---------- Information ----------

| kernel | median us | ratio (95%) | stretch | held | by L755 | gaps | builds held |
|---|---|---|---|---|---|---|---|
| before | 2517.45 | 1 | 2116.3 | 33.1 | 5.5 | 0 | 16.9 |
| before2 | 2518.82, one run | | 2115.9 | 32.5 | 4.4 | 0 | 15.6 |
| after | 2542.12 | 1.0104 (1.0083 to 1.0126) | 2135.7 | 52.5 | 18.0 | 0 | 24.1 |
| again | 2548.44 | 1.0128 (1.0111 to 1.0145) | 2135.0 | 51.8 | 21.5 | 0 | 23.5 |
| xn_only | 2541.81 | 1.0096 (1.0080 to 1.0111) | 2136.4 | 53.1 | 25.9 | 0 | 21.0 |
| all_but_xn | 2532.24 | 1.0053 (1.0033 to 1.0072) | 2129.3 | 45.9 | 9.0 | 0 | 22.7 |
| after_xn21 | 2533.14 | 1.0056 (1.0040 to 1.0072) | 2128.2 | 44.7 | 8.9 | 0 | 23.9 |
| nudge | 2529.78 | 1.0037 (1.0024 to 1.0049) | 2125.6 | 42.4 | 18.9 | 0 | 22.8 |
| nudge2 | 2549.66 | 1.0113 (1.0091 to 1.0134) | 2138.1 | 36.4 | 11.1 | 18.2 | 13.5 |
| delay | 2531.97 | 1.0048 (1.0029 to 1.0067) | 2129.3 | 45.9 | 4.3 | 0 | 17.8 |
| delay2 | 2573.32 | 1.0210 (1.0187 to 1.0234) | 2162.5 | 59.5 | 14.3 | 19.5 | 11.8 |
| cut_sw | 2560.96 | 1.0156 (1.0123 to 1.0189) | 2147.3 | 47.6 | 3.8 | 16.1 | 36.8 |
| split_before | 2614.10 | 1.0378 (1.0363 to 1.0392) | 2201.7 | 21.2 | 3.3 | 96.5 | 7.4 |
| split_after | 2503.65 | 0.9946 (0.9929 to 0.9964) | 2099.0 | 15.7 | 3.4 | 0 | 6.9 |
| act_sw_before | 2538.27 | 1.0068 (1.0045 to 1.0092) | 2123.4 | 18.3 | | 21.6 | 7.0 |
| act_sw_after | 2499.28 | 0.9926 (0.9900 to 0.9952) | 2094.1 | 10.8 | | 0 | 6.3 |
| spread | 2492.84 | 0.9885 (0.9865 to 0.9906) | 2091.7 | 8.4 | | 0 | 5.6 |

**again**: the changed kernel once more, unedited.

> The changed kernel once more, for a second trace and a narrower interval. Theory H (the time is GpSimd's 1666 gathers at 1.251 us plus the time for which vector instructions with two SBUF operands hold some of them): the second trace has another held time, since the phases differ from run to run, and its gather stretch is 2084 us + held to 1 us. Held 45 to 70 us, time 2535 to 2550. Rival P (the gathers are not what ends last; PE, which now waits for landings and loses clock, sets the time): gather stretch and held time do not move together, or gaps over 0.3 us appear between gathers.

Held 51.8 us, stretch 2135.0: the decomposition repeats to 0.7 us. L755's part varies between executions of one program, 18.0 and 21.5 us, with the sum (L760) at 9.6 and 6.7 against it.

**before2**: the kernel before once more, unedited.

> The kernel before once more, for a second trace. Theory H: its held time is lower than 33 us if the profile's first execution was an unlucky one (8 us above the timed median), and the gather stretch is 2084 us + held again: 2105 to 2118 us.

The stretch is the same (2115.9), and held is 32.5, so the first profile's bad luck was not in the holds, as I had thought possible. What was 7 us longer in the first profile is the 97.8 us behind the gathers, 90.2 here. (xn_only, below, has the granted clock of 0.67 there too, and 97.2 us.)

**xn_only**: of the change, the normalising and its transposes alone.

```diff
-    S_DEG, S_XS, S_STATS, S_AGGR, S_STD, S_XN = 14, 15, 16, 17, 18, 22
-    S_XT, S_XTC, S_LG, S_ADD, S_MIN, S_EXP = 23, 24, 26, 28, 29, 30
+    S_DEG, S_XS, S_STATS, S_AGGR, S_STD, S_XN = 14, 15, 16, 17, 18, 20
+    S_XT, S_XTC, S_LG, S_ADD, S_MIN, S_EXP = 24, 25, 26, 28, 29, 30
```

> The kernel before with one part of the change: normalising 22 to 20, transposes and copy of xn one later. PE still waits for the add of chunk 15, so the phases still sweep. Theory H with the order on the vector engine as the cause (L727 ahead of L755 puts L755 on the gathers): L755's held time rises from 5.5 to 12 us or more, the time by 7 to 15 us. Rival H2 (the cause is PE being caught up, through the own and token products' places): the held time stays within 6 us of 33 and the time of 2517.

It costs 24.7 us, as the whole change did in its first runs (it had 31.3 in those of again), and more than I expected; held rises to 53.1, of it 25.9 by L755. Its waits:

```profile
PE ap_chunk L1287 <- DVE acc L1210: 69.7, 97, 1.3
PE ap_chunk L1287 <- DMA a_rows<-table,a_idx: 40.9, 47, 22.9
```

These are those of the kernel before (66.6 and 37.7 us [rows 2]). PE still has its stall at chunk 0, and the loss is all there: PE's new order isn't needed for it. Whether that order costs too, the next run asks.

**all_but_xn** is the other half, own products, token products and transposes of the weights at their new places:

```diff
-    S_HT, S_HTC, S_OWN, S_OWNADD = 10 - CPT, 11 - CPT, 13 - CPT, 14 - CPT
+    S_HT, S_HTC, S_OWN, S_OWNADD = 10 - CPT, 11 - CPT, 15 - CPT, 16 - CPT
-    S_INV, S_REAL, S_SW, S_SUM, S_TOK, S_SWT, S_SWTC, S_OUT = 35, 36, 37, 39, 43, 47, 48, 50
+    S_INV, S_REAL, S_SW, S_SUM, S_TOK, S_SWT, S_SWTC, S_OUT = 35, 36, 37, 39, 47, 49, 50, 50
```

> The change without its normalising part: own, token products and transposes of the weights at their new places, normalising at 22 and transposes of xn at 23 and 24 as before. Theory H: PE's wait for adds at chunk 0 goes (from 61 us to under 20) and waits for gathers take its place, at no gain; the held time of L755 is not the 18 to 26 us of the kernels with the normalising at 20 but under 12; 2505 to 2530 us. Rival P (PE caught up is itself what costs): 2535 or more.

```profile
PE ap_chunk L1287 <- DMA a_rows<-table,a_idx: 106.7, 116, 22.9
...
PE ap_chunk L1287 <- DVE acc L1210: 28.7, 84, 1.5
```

----------

• **What you need to do**:
The lines needed run from the first line of the data through the line containing "8.9 | 0 | 23.9 |"; give them again exactly and nothing else.

• **Output of the task**:
| kernel | median us | ratio (95%) | stretch | held | by L755 | gaps | builds held |
|---|---|---|---|---|---|---|---|
| before | 2517.45 | 1 | 2116.3 | 33.1 | 5.5 | 0 | 16.9 |
| before2 | 2518.82, one run | | 2115.9 | 32.5 | 4.4 | 0 | 15.6 |
| after | 2542.12 | 1.0104 (1.0083 to 1.0126) | 2135.7 | 52.5 | 18.0 | 0 | 24.1 |
| again | 2548.44 | 1.0128 (1.0111 to 1.0145) | 2135.0 | 51.8 | 21.5 | 0 | 23.5 |
| xn_only | 2541.81 | 1.0096 (1.0080 to 1.0111) | 2136.4 | 53.1 | 25.9 | 0 | 21.0 |
| all_but_xn | 2532.24 | 1.0053 (1.0033 to 1.0072) | 2129.3 | 45.9 | 9.0 | 0 | 22.7 |
| after_xn21 | 2533.14 | 1.0056 (1.0040 to 1.0072) | 2128.2 | 44.7 | 8.9 | 0 | 23.9 |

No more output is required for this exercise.